When this process is taking place, both the PCB and the laser’s source must be kept static.


Trepanning is simply a process whereby the laser beam used to drill holes on the PCB is directed to move around a specific predefined locus. The locus is simply the hole’s center. Hence the laser can maneuver around the via’s center, developing a perfect hole.

The trepanning technique is usually utilized when the laser beam’s diameter is smaller than that of the via.


The helical laser technique involves moving the beam along a helical path on the PCB while rotating it about its axis according to the PCB’s position. Manufacturers control the laser beam using a dove prism to achieve precision and greater accuracy.

Which Laser Beams are best for Drilling Micro-Holes?

Many different laser machines exist, and all of them serve various purposes. For example, some are good for etching purposes, depaneling, etc. However, for a drilling machine to qualify in terms of carrying out laser PCB drilling, it has to be able to generate tiny holes on various components utilized to make PCBs.

The most popular laser machines utilized for micro-hole drilling are:

–          Nd: YAG laser drilling machine

–          CO2 laser drilling machine

Carbon dioxide (CO2) lasers utilize gases as their lasing medium. They then emit light with a wavelength of about 10.6μm on the IR spectrum. These laser beams can create holes bearing a diameter that falls between 50μm to 70μm.

Carbon dioxide beams fall under the high-power beam category. They are hence great in terms of drilling polymers. What’s more, these beams bear high metal surface reflectivity. We use them mainly when drilling speed is of at most importance.

On the other hand, Nd: YAG lasers utilize a solid lasing. They have a fundamental emission that lies in the IR spectrum bearing a wavelength of 1064nm.

The Nd: YAG beam can efficiently emit up to one hundred thousand pulses in one second. What’s more, these beams are more versatile, and hence they can be useful drilling through different components, for example:

–          Metals

–          Glass

–          Polymers

In some cases, manufacturers utilize a combination of carbon dioxide and Nd: YAG lasers to gain specific customized results.

What you should significantly consider during the Laser PCB Drilling Process

When undertaking laser drilling, you should greater consider the following aspects concerning your PCB:

The copper thickness

You should ensure that the copper layer you are targeting is twice as thick as the PCB’s top copper layer. Though plain and simple, this simple aspect is actually an important thumb rule.

Stack-up Materials Non-Homogeneity

Different components absorb energies at varying rates.
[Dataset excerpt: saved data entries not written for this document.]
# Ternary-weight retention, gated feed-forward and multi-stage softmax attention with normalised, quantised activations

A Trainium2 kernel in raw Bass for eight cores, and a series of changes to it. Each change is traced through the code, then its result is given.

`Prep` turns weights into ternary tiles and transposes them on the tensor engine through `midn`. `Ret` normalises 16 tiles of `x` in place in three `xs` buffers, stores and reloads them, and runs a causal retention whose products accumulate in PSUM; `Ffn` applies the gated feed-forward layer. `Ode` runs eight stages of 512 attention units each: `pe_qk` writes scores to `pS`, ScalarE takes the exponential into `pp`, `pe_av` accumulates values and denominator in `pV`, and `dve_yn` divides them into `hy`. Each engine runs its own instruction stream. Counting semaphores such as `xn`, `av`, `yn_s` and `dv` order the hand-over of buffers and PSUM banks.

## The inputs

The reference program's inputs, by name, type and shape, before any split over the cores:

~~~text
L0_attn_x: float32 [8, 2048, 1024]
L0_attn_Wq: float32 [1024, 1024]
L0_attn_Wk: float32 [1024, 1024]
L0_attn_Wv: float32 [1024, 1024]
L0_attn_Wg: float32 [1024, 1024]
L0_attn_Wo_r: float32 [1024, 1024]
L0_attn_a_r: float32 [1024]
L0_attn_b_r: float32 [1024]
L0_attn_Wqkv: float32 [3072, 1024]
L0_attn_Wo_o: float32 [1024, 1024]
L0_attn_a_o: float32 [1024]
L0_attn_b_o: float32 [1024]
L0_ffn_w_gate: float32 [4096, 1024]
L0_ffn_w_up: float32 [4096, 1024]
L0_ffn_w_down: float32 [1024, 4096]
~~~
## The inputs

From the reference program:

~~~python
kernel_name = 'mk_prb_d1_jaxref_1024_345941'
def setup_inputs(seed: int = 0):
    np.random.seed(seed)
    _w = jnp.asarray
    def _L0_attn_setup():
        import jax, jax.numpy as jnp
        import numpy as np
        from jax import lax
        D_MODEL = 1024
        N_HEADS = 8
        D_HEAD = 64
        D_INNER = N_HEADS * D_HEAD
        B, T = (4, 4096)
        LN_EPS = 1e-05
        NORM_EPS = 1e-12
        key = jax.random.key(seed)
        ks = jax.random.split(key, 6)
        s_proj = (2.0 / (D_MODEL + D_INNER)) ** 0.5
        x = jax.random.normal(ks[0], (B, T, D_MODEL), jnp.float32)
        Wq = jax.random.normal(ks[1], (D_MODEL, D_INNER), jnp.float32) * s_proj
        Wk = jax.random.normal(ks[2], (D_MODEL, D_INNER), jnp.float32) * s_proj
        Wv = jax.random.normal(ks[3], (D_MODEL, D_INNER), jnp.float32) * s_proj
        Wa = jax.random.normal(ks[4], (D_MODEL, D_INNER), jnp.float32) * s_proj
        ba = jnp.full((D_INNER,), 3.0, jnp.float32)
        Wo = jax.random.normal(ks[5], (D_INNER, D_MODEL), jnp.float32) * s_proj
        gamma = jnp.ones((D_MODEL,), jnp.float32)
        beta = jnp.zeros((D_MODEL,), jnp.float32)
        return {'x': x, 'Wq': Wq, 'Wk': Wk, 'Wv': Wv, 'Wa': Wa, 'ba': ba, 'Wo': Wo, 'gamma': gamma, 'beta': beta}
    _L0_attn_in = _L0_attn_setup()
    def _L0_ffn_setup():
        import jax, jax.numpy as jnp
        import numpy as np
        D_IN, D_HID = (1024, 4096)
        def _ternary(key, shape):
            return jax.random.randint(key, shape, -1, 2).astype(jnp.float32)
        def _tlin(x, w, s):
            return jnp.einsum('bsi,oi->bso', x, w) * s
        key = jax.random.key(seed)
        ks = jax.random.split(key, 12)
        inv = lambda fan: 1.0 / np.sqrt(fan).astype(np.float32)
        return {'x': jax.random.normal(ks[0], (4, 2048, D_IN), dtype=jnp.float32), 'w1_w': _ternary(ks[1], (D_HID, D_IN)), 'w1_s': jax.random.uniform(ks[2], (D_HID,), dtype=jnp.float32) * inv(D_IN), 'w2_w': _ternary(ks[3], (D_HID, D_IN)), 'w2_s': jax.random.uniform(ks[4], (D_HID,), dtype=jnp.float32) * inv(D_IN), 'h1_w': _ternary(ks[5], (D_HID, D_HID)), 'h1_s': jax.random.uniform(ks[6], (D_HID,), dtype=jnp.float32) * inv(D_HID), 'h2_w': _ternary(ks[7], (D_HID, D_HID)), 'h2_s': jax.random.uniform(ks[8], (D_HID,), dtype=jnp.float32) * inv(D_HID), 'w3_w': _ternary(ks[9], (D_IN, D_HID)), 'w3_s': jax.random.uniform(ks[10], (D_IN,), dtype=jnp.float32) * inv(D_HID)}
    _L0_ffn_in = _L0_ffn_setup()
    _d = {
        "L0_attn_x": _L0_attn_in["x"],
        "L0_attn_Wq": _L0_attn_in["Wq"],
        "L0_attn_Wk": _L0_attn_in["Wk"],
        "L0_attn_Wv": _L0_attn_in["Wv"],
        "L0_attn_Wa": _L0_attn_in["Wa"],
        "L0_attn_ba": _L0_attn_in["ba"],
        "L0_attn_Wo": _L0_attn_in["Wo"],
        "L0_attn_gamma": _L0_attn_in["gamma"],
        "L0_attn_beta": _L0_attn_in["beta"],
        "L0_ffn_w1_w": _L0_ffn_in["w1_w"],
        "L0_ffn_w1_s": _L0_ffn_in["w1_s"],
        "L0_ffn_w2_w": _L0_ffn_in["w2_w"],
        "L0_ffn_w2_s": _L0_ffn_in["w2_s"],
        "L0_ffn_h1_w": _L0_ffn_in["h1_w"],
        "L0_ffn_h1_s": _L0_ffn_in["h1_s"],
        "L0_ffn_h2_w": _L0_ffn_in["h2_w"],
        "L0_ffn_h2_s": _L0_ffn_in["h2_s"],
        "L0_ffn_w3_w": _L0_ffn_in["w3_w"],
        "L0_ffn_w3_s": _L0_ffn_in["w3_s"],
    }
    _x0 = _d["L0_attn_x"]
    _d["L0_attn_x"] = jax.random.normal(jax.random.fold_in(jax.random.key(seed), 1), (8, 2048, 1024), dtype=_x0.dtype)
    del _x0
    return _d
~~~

For instance, glass fibers absorb light at a rate that equals that of FR4 resins. On the other hand, BT epoxy resins tend to vaporize faster than regular glass. In such situations, obtaining great precision when working with laser beams becomes an issue. Therefore, to prevent such incidences, try to maintain your PCB’s stack-up homogeneity as much as possible.

If you utilize components that bear different thermal and optimal properties, then the beam will react with these components differently hence breeding inaccurate drills.


Apart from some challenges that might come up when utilizing laser drilling to make holes in your PCB, we can easily conclude that this process is excellent for developing micro-holes. And given how the current market is trying to reduce the size of the PCB while at the same time increasing its wiring density, it’s no wonder this technique has become pretty popular. Generating minuscule holes with great precision without harming the PCB’s integrity is not an easy task to achieve. However, manufacturers have not just been able to accomplish this feat using laser drilling, but they can now utilize it to mass produce small gadgets.